Но она так и не смогла решиться и говорила намеками. Он их не понимал или делал вид, что не понимает. Когда официант принес счет, он собирался расплатиться. Но она не могла этого допустить. Она сама затащила его сюда, сама заказала дорогостоящие блюда, и если он ее не любит, то и оплачивать ее ужин не должен. Она опередила его и протянула официанту деньги. И тут он ее ударил. От пощечины она чуть не слетела со стула, и только благодаря хорошей реакции успела удержаться за край стола.
– Чтобы этого никогда больше не было! – сердито сказал он.
– И не будет, – ответила она не менее сердито и встала. – Потому что я тебя больше знать не хочу.
На нее во все глаза, похихикивая, пялились девицы с соседнего столика, и ей нужно было показать им, да и ему тоже, что все случившееся ее совсем не волнует. Она подошла к первому попавшемуся парню и попросила у него сигарету, хоть и не курила никогда. Просто она знала, что ее любимый терпеть не может курящих женщин, а значит, надо ему показать, что ее больше не интересует его мнение. А когда парень пригласил ее танцевать, она согласилась, не стала даже возражать, когда он прижал ее к себе и его рука стала гладить ее по спине, опускаясь все ниже. Было противно, рука была холодной и влажной, она ощущала это даже сквозь ткань платья, но терпела. Щека все еще полыхала огнем, он ударил ее очень сильно. Но она испытывала непреодолимое желание подойти к нему и, прижавшись к ударившей ее руке, просить у него прощения. Это было невероятно, но это было так, потому она стала целоваться с пригласившим ее парнем, чтобы не сделать этого. Впрочем, это не помогло, и она уже хотела было поддаться своему желанию, но тут увидела, что на ее месте сидит наглая девица с соседнего столика и, кокетливо улыбаясь, говорит что-то ее любимому. Потом они встали и тоже пошли танцевать, и в сторону Наташи он даже не смотрел, обворожительно улыбаясь хорошенькой девушке. Девица так и прижалась к нему, буквально повисла у него на шее, чего Наташа не позволяла себе никогда. А потом у девушки сломался каблук, и он подхватил ее на руки. Как они смотрелись, и как он улыбался ей, а она ему! Видеть это было невыносимо.
– Пойдем к тебе, – как можно громче сказала она парню, заметив, что ее любимый находится совсем рядом и должен ее слышать.
– Пойдем, конечно, сейчас, – засуетился парень. Он, вероятно, был очень удивлен, когда на улице она сразу же бросила: «Пока!» – и покинула его.

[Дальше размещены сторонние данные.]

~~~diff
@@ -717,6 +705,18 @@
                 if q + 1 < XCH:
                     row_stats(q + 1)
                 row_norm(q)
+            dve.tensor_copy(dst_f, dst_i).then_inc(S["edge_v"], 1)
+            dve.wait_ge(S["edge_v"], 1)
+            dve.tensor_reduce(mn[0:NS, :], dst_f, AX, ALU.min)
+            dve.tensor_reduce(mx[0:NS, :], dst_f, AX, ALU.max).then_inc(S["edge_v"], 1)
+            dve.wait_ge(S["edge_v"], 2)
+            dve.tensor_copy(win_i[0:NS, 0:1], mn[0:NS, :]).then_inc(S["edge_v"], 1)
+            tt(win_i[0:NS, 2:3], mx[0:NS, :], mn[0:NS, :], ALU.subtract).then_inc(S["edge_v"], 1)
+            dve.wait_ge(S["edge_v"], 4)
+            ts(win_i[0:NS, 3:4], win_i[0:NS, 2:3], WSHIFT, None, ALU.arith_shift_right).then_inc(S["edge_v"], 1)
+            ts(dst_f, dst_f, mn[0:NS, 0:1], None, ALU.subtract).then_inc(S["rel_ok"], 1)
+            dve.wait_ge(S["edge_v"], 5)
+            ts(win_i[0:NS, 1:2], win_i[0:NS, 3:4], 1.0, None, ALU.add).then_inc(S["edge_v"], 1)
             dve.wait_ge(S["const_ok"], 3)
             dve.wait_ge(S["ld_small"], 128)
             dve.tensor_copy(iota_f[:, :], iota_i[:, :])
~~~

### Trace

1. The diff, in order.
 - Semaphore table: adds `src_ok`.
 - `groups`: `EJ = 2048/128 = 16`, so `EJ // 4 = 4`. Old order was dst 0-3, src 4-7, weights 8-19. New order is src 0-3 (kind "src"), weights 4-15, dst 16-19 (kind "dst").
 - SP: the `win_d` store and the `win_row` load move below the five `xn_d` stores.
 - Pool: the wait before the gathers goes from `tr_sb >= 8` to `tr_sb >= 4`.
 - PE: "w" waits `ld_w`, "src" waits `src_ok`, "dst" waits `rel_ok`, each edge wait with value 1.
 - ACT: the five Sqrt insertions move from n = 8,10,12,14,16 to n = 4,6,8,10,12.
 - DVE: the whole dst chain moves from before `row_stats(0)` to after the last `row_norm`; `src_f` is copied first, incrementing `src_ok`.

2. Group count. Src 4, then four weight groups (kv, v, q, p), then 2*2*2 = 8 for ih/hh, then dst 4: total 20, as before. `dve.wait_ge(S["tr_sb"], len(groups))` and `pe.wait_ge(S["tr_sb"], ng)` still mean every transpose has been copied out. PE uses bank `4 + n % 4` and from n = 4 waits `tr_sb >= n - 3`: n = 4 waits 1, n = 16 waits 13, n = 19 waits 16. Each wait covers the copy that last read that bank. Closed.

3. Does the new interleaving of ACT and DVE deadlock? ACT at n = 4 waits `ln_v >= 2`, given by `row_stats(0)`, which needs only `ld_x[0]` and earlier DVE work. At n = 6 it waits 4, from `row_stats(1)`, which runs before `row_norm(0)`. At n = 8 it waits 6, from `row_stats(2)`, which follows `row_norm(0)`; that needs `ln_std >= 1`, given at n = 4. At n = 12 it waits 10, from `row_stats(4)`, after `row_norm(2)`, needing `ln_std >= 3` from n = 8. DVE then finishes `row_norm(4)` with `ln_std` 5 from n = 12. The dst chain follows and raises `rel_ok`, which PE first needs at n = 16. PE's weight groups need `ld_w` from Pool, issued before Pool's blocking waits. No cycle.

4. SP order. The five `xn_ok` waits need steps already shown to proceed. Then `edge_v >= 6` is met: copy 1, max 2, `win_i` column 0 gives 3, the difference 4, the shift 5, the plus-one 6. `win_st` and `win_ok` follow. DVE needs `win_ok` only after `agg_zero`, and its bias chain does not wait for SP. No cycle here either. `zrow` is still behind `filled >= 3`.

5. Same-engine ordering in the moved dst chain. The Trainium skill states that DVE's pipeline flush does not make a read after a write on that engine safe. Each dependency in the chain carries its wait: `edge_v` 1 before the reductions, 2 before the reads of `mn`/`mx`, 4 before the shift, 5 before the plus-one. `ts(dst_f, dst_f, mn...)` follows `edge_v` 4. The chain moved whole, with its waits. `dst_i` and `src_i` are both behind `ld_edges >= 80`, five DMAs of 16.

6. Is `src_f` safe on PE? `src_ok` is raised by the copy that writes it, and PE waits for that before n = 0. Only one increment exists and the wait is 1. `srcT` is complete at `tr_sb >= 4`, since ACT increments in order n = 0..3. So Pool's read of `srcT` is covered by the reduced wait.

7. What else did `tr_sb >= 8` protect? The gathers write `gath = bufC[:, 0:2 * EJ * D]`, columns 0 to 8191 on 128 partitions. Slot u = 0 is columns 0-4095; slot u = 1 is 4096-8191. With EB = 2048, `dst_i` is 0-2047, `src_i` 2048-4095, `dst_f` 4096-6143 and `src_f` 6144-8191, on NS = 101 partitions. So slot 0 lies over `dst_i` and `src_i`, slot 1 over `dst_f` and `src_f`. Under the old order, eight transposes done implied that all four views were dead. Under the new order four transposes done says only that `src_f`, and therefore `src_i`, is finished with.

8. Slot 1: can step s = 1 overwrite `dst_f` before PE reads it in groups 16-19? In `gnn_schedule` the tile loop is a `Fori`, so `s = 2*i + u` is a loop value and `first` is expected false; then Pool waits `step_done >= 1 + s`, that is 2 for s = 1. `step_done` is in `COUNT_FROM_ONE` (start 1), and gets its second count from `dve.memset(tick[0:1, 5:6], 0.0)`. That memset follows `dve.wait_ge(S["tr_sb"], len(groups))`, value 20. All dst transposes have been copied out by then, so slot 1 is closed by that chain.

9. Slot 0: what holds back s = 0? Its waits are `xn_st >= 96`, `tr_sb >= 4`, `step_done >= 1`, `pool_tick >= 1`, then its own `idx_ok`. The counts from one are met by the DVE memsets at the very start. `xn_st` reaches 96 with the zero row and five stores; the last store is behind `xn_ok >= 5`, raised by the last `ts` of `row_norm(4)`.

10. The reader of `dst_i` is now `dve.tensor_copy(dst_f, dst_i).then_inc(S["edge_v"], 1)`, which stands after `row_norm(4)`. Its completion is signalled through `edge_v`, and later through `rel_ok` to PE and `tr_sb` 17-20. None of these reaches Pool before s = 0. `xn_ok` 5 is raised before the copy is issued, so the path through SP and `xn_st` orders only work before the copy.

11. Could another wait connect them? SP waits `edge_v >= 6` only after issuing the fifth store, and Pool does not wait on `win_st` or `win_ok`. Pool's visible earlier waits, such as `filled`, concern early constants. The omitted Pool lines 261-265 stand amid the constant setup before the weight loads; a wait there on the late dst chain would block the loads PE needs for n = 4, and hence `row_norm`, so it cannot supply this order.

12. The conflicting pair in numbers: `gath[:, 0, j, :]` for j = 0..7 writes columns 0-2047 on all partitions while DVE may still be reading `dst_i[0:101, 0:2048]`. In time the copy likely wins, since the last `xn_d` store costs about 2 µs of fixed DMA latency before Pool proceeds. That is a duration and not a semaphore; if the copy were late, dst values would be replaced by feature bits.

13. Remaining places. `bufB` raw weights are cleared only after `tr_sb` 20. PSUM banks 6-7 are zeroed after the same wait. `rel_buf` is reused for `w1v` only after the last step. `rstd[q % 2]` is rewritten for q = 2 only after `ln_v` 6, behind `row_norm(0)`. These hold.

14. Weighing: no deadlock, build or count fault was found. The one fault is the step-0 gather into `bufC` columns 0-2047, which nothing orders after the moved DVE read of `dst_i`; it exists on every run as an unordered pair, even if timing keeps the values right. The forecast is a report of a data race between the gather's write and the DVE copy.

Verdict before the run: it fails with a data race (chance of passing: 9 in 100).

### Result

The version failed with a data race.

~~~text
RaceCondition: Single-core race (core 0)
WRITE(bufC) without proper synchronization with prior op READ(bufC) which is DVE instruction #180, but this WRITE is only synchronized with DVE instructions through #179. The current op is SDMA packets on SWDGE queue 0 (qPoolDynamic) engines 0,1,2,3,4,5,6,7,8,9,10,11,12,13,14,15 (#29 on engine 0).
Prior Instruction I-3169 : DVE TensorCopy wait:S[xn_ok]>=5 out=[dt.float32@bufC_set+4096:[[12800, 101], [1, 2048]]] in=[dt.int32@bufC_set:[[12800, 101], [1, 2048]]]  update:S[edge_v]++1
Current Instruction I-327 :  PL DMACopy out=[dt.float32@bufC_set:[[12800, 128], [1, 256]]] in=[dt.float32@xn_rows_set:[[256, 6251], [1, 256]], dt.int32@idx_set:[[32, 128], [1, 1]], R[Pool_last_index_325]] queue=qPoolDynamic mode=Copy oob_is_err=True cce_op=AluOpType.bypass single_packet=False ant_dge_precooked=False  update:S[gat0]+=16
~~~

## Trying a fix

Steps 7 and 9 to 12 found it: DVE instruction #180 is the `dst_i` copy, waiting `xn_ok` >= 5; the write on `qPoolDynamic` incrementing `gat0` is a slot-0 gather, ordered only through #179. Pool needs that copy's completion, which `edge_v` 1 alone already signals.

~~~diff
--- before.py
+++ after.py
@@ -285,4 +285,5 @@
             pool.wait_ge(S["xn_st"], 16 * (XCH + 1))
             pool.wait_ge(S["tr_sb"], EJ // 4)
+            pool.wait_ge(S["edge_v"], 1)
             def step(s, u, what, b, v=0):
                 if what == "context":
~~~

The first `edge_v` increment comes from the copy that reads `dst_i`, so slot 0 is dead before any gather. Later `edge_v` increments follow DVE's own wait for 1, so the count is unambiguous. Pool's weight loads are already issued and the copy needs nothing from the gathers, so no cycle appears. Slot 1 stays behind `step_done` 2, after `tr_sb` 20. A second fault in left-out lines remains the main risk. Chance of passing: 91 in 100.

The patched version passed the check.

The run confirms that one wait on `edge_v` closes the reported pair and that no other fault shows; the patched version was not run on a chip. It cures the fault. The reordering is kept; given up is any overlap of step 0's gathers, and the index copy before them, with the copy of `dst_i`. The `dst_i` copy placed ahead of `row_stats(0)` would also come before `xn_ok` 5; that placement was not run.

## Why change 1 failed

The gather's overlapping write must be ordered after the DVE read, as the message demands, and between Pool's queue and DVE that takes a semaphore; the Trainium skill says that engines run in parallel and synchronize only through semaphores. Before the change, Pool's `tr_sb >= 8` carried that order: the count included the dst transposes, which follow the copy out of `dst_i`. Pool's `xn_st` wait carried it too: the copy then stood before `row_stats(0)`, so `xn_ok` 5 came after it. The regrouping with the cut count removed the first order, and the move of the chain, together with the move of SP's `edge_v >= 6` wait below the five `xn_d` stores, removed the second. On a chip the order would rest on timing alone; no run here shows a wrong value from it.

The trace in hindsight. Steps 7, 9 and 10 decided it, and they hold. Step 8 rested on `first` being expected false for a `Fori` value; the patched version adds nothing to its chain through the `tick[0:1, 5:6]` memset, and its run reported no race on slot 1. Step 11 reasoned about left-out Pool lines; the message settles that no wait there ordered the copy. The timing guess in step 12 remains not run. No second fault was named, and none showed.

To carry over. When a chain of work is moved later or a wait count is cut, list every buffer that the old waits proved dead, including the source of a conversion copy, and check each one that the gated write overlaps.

– Что это значит? – заорал он, догнав ее и схватив за руку.
– Спокойной ночи, мне пора. – Она вырвала руку.
– Пошли со мной, тварь. – Он попробовал силой подтащить ее к своей «волге».
Он видел, как с ней обошелся ее спутник, и, вероятно, полагал, что и ему все дозволено. Но тут-то он и ошибся. Ей не составляло особого труда разделаться с ним, и он отключился после четвертого удара.
– Я же сказала, спокойной ночи, – спокойно произнесла Наташа и пошла домой.
После драки она слегка успокоилась и стала смотреть на все несколько иначе. Конечно же, ему не нужна эта пигалица, он пошел с ней танцевать лишь из ревности, а значит, он ее все-таки любит. Она все ему объяснит, извинится, и они поженятся. Она едва дождалась следующей тренировки, но он не пришел опять. Не приходил он и к ней.